Numerical investigation of cavitation noise of the submarine propellers using DDES technique and quadrupole corrected FW-H equation

Abstract

The acoustic waves caused by cavitation in the flow driven by an underwater propeller of a submarine are investigated by numerically solving the incompressible two-phase Navier-Stokes (NS) equations. Especially, to reproduce the tip-vortexcavitation of the underwater propeller with high resolution, the Delayed Detached Eddy Simulation (DDES) technique and the adaptive grid-refinement methods are employed for the numerical solver. The Schnerr-Sauer cavitation model is used for the homogenous mixture model. To improve the accuracy of acoustic prediction, the quadrupole-corrected FW-H integral equation is used as the acoustic solver.
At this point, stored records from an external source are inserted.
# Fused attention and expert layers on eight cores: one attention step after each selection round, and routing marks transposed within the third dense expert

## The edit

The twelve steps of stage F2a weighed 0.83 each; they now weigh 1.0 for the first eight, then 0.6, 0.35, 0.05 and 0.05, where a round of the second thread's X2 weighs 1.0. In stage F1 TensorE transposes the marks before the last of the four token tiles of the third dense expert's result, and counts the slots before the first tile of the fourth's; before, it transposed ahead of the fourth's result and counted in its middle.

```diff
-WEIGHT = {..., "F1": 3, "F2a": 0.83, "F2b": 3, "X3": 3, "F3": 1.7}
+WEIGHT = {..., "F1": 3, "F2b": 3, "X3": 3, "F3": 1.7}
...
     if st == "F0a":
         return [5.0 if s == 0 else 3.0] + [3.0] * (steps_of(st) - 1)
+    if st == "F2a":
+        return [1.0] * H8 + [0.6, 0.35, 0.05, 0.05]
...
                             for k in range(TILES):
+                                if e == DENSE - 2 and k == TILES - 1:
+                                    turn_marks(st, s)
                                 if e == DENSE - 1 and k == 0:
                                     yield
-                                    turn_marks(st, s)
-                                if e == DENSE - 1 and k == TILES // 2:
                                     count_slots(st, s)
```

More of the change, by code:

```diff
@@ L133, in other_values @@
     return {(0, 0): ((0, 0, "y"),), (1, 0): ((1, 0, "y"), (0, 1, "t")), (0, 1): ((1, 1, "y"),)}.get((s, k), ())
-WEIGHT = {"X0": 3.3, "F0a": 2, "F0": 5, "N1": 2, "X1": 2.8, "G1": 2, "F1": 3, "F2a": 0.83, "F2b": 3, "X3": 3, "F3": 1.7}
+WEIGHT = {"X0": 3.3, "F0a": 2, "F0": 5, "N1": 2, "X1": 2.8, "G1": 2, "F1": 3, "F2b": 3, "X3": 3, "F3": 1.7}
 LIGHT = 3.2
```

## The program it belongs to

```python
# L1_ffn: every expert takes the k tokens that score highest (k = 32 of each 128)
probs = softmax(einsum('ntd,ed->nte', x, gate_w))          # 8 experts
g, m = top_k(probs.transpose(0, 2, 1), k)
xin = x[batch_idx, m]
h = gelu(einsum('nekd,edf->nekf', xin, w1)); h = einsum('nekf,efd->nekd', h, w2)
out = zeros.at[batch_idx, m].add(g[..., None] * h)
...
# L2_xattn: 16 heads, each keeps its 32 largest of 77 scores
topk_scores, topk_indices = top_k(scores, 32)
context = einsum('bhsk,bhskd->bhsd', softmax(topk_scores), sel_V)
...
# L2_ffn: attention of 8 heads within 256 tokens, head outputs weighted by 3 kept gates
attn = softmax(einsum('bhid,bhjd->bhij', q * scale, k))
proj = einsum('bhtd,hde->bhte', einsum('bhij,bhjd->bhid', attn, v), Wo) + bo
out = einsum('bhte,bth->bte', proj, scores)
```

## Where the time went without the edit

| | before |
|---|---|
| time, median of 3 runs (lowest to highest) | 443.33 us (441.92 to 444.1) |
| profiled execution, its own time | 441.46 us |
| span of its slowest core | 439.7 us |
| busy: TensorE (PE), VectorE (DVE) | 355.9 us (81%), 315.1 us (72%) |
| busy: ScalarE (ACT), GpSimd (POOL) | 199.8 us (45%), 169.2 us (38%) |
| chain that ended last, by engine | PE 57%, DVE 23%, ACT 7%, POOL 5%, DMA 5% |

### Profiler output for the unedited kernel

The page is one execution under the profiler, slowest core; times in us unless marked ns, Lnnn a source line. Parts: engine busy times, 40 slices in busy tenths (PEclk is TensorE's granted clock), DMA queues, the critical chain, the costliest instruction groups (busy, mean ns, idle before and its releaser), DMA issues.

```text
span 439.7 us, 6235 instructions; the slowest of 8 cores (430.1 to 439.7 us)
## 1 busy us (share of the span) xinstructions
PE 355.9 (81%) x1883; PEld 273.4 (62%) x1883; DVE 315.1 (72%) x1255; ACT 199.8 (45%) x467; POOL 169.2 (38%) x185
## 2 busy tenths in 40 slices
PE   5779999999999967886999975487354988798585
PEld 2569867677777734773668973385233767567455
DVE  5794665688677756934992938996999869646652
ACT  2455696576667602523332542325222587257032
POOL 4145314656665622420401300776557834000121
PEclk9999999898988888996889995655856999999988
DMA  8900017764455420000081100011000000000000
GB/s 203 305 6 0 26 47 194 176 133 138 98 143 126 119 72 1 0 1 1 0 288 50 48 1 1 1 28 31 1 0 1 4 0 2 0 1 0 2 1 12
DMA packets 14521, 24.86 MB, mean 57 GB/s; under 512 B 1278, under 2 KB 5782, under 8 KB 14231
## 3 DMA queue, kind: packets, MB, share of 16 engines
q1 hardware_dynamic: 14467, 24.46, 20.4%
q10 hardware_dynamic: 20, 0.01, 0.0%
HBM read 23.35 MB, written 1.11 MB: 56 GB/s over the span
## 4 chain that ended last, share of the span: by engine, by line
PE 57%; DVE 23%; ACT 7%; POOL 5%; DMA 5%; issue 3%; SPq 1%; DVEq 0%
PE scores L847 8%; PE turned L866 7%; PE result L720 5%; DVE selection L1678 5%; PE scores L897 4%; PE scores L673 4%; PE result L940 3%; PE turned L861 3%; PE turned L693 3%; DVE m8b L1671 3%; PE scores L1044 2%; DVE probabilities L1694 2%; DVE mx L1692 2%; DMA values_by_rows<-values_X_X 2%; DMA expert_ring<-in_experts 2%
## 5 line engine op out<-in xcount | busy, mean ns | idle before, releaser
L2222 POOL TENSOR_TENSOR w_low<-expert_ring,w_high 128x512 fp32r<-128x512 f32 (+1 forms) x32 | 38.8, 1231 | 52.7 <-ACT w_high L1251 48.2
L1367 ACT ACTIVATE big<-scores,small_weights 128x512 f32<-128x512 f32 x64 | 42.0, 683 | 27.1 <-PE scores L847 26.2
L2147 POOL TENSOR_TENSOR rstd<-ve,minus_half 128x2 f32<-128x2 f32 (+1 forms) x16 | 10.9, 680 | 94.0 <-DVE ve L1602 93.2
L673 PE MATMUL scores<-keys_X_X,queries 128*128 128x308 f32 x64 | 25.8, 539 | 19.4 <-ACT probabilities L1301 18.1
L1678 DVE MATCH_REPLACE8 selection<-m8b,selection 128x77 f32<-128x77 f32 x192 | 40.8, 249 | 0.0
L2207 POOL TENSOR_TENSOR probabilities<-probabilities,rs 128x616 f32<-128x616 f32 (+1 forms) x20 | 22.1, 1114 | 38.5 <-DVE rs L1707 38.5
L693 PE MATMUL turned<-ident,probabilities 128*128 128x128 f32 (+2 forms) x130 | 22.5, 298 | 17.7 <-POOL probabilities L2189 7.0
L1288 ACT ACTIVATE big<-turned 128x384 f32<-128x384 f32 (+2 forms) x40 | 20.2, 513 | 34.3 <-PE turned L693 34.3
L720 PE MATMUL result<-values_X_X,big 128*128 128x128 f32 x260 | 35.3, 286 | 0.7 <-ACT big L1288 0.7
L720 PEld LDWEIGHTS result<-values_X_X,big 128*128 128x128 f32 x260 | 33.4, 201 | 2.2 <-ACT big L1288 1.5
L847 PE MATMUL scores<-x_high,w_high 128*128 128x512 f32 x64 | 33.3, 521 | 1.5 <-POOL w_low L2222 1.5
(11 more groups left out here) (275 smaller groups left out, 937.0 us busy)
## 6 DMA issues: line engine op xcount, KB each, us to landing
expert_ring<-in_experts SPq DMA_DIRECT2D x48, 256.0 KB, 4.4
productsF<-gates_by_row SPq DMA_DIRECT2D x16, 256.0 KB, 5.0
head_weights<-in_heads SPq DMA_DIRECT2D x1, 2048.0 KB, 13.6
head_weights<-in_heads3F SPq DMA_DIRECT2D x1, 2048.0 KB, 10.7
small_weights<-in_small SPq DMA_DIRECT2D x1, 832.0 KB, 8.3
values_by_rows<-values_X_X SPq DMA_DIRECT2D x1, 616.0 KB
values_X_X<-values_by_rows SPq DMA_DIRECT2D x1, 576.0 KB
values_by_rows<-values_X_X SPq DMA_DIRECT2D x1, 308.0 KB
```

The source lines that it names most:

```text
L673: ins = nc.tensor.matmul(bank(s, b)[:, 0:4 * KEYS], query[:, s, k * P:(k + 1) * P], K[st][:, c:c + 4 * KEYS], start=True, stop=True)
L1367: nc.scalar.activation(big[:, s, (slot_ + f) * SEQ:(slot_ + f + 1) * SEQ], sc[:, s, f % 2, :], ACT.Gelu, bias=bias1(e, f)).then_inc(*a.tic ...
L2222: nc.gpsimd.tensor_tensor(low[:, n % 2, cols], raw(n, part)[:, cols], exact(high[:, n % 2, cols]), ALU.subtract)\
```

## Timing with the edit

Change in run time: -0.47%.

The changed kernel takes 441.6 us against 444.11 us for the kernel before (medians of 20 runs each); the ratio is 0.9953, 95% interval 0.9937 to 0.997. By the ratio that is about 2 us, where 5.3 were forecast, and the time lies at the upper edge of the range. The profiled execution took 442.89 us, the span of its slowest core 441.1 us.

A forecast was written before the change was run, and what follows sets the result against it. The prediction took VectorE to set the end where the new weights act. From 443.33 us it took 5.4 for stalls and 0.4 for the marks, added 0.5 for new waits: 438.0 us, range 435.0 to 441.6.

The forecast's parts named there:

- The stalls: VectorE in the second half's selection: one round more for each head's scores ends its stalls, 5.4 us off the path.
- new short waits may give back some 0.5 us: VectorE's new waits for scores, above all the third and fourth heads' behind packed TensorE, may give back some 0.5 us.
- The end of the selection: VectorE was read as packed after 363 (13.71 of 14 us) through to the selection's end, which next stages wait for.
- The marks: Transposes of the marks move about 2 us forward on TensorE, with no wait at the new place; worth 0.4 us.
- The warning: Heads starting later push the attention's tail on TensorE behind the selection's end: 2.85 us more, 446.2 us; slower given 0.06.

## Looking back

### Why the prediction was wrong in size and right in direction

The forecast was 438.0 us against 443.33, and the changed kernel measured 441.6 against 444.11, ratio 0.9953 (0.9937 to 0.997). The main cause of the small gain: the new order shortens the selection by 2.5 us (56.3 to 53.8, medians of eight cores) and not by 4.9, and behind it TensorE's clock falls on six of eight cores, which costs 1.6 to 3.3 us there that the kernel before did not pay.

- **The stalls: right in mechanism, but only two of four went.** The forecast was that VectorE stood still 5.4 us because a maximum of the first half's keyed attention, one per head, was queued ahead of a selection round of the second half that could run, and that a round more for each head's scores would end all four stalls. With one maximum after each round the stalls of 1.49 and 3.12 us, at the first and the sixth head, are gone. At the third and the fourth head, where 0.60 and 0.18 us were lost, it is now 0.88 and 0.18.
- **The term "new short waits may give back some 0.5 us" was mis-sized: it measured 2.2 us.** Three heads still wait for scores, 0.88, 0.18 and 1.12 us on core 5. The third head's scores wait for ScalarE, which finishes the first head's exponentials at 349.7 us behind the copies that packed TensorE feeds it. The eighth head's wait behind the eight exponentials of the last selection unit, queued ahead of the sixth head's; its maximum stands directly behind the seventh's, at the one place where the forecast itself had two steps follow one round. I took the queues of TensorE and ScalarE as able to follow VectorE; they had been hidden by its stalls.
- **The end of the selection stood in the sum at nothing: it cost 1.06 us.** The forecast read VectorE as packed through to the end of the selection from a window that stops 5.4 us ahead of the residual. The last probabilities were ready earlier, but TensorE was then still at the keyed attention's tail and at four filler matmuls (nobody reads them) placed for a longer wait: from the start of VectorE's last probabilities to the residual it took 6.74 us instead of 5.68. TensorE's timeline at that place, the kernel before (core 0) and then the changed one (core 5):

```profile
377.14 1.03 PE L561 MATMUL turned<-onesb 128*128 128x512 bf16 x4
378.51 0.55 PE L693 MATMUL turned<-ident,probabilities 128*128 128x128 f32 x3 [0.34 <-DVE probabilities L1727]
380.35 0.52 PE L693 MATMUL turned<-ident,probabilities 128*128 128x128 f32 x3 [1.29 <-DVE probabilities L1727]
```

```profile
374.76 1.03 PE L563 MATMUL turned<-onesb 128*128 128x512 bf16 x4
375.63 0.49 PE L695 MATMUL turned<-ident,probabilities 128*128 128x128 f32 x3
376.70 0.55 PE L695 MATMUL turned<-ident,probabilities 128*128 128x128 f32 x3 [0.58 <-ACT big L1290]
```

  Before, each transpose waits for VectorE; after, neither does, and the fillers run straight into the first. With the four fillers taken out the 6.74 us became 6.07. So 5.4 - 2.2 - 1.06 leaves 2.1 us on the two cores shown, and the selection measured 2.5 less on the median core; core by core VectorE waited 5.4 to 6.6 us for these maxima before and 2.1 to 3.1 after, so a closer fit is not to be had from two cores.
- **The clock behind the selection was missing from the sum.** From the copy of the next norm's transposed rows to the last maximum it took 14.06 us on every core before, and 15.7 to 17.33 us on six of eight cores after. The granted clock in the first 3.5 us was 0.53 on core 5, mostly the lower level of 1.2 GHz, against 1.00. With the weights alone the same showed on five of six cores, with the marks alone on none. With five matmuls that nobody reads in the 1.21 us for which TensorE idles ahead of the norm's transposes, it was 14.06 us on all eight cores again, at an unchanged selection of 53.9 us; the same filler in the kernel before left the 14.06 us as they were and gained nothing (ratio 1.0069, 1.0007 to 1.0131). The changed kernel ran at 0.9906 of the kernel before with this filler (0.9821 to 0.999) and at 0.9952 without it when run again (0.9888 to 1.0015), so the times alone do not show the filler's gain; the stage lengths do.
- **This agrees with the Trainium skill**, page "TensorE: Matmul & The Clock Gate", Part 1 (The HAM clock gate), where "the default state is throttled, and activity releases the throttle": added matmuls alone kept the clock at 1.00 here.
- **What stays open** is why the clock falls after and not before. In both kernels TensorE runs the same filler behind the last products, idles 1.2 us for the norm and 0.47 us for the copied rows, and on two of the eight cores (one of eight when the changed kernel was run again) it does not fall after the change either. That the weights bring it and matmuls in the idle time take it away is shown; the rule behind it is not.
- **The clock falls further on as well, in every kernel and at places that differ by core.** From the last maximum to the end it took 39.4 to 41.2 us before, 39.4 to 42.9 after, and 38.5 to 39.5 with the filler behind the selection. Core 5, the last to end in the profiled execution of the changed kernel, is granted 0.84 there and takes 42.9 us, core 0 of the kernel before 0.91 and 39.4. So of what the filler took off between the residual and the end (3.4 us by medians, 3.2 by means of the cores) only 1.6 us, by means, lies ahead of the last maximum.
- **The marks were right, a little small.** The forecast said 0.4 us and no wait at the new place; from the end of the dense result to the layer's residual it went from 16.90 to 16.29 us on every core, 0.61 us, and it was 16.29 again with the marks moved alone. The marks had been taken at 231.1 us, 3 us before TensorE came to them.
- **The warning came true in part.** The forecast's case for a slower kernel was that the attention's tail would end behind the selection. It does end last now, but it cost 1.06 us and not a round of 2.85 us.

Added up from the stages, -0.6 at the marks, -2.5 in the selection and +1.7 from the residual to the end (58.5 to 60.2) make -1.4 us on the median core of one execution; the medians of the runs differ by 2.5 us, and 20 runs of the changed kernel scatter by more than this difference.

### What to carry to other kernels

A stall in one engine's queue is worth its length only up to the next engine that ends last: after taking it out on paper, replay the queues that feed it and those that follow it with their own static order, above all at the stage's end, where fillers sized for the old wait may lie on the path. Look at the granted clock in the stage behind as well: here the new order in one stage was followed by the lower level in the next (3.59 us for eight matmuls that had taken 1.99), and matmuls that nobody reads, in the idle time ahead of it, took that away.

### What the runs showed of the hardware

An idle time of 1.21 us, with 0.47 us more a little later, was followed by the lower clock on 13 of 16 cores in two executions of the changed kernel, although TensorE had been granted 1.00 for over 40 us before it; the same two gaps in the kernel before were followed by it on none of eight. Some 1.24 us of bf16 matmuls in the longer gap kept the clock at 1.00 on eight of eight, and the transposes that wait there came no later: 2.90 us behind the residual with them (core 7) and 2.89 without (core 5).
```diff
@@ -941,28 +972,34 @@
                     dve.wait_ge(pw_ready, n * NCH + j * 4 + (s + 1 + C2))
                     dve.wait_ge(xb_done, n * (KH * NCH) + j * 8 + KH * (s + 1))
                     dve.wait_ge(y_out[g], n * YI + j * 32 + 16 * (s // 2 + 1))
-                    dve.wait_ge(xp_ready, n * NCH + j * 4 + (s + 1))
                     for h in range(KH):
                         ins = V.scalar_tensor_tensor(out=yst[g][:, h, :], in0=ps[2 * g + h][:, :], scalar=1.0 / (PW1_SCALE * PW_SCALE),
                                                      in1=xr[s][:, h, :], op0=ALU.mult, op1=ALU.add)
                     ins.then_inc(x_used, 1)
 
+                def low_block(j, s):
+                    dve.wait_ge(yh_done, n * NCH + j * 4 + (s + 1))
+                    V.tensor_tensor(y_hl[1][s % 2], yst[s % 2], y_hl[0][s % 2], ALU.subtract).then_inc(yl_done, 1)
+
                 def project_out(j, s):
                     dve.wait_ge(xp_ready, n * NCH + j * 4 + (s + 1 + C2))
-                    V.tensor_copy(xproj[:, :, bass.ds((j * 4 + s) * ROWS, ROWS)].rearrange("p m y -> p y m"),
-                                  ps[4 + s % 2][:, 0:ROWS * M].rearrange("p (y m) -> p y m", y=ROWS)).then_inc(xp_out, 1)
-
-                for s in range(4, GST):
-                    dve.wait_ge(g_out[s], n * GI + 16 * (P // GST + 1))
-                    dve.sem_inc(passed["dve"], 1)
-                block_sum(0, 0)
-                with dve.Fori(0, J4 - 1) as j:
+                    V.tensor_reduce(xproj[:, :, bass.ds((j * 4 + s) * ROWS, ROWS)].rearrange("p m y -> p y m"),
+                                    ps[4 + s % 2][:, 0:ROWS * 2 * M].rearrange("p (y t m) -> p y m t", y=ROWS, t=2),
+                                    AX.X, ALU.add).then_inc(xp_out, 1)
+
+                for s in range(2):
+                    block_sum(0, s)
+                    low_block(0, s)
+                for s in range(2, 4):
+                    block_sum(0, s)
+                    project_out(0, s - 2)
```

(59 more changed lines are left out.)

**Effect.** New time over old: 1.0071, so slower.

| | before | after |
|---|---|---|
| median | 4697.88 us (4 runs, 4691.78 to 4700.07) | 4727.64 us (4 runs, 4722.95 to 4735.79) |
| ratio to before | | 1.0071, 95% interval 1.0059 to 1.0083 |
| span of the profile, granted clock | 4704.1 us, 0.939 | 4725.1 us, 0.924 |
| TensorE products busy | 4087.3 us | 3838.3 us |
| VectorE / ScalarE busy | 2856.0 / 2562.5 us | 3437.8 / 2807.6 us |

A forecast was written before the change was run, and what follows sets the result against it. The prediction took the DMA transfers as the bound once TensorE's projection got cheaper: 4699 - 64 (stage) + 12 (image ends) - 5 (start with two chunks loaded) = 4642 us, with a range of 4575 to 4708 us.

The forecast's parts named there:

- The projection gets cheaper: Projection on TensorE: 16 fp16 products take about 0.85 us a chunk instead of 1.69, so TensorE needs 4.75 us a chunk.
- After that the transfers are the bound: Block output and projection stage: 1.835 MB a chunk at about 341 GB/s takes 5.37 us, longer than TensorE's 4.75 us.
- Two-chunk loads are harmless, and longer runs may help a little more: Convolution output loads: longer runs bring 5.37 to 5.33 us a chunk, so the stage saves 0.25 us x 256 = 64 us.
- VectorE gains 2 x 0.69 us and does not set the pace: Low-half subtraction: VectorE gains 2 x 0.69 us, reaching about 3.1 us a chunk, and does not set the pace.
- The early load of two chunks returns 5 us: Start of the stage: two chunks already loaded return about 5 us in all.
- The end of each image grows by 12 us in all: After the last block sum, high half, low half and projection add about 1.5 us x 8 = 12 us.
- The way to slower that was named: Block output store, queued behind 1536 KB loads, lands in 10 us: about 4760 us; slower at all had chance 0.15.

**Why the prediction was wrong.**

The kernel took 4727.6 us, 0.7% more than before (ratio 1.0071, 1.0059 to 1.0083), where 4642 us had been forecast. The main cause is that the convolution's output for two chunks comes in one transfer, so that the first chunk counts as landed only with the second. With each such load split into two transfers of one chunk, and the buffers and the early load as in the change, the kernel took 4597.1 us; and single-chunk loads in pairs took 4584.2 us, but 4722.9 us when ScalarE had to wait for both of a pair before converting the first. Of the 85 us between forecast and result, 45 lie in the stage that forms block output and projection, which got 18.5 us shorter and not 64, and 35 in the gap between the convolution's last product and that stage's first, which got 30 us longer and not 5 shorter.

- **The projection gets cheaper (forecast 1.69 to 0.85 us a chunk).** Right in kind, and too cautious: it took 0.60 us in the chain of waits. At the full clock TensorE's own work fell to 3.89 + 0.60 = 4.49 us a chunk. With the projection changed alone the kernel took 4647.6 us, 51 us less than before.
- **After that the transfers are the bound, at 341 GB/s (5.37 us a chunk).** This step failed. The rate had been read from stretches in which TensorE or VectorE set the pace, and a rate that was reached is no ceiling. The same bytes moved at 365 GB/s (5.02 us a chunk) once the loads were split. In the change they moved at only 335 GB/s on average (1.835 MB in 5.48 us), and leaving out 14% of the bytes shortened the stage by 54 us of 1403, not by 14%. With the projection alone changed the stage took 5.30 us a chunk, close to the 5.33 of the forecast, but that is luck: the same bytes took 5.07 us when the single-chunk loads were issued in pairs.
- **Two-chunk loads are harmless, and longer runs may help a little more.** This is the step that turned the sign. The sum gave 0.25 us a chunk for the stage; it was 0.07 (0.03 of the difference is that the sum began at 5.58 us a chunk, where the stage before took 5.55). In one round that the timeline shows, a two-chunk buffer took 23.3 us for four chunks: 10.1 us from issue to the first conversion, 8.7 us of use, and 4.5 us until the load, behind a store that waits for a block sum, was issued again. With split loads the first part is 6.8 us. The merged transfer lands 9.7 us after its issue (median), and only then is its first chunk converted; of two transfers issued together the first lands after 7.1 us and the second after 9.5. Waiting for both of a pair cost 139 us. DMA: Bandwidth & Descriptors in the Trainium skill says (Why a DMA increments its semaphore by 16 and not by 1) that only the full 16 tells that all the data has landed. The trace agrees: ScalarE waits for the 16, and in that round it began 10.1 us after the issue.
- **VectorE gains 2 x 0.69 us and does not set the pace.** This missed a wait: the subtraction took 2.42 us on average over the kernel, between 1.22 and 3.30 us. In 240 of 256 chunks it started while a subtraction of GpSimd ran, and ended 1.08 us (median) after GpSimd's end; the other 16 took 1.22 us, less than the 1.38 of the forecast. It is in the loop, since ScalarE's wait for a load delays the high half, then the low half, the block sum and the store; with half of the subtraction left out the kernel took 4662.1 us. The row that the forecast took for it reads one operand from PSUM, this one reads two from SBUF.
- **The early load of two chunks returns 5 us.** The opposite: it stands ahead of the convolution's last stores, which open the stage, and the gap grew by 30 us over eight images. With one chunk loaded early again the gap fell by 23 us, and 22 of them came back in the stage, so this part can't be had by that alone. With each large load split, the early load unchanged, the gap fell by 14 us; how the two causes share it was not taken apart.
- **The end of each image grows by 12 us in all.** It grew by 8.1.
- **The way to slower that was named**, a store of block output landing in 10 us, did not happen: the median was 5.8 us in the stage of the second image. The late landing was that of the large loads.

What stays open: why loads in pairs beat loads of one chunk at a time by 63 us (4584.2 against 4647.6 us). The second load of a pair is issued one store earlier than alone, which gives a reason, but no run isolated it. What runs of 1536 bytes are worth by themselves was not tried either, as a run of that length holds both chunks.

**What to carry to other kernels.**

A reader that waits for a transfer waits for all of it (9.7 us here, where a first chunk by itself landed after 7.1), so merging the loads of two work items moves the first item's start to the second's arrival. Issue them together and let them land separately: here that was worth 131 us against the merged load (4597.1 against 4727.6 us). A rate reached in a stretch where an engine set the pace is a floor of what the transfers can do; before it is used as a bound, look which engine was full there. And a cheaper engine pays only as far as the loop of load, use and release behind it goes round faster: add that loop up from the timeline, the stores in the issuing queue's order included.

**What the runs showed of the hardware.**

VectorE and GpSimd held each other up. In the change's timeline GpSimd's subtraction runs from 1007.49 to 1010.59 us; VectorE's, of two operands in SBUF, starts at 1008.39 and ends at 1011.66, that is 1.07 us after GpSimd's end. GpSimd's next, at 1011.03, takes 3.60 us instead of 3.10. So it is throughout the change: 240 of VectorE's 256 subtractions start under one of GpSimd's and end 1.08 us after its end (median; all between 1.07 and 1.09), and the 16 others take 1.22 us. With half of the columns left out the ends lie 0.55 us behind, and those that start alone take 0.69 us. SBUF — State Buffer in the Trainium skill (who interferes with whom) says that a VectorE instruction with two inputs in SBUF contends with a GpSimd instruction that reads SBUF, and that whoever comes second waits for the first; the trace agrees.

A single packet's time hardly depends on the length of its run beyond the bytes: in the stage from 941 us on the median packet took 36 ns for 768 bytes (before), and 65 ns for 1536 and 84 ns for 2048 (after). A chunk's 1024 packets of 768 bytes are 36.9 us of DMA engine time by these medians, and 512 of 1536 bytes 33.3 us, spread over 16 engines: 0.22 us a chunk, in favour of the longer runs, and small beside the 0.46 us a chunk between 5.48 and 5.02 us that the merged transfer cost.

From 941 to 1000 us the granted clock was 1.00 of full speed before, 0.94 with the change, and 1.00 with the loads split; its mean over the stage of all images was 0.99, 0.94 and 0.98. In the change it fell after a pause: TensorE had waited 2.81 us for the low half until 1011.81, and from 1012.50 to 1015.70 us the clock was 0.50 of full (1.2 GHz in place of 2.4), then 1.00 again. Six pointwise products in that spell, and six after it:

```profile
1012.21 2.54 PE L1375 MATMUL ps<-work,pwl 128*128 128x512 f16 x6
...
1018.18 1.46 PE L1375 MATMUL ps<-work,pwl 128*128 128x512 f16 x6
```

The underwater propeller, named HSP17, is newly designed and manufactured to provide benchmarking data, especially for the effects of the skew angles on the tip-vortex cavitation. Besides, the entire body of submarine is also included to account for the effects of the boundary layer flow of the body upstream on the tip-vortex cavitating flow of the HSP17 downstream. The experiments with the same conditions as those of the simulation are also carried out in the Large Cavitation Tunnel (LCT) in the Korean Research Institute of Ships and Ocean Engineering (KRISO). The acoustic pressure spectrum predicted using the current numerical methods is compared with the measured one. There is an excellent agreement between the two results.